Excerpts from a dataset

********

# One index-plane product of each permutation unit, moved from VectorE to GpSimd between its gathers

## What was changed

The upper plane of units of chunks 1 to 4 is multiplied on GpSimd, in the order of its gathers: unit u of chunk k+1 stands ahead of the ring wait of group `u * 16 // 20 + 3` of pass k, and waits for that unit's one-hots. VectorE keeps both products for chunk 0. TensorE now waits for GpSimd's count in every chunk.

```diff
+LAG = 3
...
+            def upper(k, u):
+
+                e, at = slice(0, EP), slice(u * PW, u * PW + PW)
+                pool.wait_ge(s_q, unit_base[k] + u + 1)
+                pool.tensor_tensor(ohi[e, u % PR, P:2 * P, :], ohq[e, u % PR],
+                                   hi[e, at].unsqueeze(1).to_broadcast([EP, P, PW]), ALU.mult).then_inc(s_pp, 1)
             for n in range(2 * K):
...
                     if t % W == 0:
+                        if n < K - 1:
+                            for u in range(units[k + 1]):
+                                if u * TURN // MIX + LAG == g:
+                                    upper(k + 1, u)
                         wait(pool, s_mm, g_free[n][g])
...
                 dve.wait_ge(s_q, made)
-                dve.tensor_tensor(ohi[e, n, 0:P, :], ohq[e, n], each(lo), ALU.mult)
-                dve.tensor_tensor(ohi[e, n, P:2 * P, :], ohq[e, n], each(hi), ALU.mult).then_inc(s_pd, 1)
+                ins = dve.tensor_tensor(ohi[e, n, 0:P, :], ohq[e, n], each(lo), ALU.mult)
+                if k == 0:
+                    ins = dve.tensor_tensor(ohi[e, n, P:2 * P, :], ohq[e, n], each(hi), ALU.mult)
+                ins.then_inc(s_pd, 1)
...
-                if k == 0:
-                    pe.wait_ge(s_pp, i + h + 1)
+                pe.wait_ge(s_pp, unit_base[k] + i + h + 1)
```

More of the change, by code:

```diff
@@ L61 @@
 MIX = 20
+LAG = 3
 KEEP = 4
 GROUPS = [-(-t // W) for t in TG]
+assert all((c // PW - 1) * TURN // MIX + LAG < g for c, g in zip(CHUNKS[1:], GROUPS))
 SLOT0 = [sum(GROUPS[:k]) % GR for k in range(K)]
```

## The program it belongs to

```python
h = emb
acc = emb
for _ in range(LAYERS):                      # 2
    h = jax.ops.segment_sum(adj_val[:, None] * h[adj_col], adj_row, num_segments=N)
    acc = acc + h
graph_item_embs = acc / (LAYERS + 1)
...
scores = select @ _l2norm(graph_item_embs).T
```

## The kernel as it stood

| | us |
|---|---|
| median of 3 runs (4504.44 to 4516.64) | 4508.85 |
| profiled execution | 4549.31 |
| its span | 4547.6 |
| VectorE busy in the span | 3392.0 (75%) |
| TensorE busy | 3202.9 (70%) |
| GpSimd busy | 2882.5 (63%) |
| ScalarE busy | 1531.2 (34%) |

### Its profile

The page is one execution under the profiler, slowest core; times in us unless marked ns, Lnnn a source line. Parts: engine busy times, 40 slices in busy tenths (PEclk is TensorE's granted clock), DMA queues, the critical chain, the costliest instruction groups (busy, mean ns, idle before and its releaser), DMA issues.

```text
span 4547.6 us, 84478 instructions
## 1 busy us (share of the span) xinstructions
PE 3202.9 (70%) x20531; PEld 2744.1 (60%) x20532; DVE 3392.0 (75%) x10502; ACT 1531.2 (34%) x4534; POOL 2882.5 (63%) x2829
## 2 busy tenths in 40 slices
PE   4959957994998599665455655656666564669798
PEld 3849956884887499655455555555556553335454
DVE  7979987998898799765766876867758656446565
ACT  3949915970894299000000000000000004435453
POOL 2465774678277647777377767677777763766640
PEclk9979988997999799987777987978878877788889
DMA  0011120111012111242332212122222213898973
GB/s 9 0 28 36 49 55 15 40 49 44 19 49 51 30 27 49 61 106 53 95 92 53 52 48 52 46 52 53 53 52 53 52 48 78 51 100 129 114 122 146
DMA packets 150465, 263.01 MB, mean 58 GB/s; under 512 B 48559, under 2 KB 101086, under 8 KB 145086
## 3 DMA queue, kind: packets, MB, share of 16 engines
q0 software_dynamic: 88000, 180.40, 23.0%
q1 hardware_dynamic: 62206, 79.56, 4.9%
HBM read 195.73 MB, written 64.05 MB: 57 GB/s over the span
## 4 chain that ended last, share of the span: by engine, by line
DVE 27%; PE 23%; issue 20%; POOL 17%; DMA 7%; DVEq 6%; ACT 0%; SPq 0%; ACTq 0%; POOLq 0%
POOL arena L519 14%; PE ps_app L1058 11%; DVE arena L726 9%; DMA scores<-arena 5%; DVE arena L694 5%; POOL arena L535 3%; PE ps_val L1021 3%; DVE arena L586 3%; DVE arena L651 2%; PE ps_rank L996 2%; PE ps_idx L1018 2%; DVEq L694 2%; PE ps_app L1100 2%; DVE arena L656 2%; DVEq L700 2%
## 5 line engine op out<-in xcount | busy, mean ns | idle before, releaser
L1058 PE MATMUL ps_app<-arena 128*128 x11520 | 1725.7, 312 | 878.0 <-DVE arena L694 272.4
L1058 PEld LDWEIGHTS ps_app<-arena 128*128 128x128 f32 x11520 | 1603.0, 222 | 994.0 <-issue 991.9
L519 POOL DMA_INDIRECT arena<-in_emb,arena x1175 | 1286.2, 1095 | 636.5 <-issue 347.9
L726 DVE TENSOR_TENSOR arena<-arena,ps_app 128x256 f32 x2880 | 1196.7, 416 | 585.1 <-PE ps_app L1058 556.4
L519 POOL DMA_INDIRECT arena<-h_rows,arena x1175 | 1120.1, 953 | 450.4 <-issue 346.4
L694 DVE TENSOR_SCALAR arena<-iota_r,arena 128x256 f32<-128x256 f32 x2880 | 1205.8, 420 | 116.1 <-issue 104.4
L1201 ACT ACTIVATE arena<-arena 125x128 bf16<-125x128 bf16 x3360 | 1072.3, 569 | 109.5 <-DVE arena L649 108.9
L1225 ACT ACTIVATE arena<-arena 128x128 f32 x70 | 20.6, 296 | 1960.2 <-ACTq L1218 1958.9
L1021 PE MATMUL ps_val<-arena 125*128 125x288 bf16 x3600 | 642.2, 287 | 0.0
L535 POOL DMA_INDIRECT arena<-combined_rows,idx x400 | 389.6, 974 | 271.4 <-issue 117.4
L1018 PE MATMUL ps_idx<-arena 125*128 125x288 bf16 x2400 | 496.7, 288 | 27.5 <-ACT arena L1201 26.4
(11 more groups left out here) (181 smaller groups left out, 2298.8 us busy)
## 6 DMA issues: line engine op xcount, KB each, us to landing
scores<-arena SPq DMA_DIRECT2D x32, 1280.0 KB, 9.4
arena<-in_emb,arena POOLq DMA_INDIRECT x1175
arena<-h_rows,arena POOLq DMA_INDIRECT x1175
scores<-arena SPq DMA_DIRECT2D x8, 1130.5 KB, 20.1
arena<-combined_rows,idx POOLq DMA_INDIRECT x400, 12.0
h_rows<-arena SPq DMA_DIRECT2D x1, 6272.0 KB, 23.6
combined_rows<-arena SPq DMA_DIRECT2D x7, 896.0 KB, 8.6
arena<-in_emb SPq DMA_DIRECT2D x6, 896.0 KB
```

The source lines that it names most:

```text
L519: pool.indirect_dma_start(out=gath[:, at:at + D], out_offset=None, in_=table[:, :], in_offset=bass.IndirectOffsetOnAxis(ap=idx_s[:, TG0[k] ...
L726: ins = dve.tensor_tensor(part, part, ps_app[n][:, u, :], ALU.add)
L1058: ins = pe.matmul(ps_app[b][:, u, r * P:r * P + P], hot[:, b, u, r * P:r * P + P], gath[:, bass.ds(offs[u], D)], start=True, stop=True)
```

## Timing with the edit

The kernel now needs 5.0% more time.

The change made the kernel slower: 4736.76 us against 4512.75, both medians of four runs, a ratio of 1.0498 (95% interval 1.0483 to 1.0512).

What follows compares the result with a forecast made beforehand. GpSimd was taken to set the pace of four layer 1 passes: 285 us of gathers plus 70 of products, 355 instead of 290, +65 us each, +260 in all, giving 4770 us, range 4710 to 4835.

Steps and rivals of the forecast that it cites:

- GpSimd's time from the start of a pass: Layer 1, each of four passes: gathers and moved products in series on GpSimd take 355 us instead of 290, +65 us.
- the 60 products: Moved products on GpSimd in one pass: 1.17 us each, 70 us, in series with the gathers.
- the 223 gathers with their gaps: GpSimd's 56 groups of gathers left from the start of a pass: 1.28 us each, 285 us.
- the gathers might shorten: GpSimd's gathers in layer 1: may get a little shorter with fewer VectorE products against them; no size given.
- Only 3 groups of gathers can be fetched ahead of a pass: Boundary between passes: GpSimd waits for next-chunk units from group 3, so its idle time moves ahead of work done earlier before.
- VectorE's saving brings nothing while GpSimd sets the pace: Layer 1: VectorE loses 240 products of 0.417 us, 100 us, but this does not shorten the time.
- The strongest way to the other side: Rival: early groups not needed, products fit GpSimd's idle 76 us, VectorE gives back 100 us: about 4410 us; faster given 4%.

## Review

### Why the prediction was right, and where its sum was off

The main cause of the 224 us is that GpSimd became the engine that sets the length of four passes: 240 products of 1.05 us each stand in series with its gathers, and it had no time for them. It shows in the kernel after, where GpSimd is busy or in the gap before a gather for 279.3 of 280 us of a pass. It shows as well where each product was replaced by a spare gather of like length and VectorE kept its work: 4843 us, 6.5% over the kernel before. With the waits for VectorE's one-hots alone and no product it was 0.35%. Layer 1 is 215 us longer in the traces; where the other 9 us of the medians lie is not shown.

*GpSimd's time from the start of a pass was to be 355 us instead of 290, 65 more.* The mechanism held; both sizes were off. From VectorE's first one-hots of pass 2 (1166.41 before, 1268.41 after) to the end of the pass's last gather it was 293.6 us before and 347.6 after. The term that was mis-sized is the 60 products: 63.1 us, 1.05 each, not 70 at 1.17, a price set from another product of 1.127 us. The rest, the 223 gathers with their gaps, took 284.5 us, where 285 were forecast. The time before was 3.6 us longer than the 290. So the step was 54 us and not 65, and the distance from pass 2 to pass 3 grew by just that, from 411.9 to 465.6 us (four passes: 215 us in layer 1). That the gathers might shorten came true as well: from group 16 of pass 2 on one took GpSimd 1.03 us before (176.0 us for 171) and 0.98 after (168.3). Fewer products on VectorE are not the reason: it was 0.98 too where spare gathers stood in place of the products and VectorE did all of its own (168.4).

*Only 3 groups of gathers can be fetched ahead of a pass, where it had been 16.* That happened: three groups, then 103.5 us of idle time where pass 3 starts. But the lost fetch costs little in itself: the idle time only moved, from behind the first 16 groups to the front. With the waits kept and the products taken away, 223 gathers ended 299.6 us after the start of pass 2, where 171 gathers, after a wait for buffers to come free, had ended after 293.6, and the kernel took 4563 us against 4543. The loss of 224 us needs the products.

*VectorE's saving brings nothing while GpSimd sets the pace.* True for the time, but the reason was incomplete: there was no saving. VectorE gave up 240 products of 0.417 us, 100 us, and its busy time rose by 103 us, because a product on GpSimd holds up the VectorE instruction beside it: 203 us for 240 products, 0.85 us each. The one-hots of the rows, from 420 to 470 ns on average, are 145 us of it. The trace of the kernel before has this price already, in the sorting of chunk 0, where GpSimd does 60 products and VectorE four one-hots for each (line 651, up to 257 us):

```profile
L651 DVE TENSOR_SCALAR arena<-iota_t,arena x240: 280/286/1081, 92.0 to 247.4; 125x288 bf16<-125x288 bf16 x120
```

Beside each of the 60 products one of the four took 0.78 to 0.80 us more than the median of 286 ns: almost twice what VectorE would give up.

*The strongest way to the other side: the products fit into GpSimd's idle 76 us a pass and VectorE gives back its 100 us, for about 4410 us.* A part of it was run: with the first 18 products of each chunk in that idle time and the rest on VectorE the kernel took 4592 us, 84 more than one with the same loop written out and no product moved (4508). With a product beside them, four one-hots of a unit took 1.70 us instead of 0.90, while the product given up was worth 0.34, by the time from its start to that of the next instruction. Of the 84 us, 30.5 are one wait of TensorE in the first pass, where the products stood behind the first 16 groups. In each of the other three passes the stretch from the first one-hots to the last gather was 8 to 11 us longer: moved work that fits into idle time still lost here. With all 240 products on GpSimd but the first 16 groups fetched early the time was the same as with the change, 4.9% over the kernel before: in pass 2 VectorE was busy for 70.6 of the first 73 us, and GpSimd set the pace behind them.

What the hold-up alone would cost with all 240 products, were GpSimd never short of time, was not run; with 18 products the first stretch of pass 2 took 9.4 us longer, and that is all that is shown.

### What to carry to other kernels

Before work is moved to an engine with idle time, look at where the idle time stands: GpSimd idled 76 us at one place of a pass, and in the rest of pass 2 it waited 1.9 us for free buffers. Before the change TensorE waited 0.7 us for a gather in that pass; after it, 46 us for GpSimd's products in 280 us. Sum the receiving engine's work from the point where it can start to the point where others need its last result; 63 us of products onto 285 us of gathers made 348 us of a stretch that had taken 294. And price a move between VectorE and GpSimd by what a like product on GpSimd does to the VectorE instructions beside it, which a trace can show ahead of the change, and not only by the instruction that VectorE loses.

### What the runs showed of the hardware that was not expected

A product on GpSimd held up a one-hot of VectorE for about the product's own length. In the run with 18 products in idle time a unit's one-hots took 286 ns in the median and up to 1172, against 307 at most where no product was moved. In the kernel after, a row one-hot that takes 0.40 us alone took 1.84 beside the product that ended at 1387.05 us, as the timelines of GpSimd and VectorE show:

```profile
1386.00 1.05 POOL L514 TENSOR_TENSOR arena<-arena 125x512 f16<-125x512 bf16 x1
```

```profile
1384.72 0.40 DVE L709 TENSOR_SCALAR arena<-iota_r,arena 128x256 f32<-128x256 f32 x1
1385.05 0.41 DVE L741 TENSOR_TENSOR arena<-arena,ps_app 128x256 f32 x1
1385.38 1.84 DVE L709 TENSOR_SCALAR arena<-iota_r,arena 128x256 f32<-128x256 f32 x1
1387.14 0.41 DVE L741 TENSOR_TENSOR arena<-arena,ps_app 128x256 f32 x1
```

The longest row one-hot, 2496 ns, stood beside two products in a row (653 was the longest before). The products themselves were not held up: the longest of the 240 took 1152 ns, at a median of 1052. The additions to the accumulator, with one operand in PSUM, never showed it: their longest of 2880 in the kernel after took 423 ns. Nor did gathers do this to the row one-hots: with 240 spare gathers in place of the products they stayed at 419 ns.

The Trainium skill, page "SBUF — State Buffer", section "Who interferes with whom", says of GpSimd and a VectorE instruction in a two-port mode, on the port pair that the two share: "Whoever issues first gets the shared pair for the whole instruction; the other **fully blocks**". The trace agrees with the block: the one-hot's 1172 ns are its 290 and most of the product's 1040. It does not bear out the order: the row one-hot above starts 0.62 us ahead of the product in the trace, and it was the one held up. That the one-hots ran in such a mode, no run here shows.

********

EXERCISE –
Please copy each line of the records above that holds the word "ACTq".

SOLUTION FOR THIS EXERCISE –
DVE 27%; PE 23%; issue 20%; POOL 17%; DMA 7%; DVEq 6%; ACT 0%; SPq 0%; ACTq 0%; POOLq 0%
L1225 ACT ACTIVATE arena<-arena 128x128 f32 x70 | 20.6, 296 | 1960.2 <-ACTq L1218 1958.9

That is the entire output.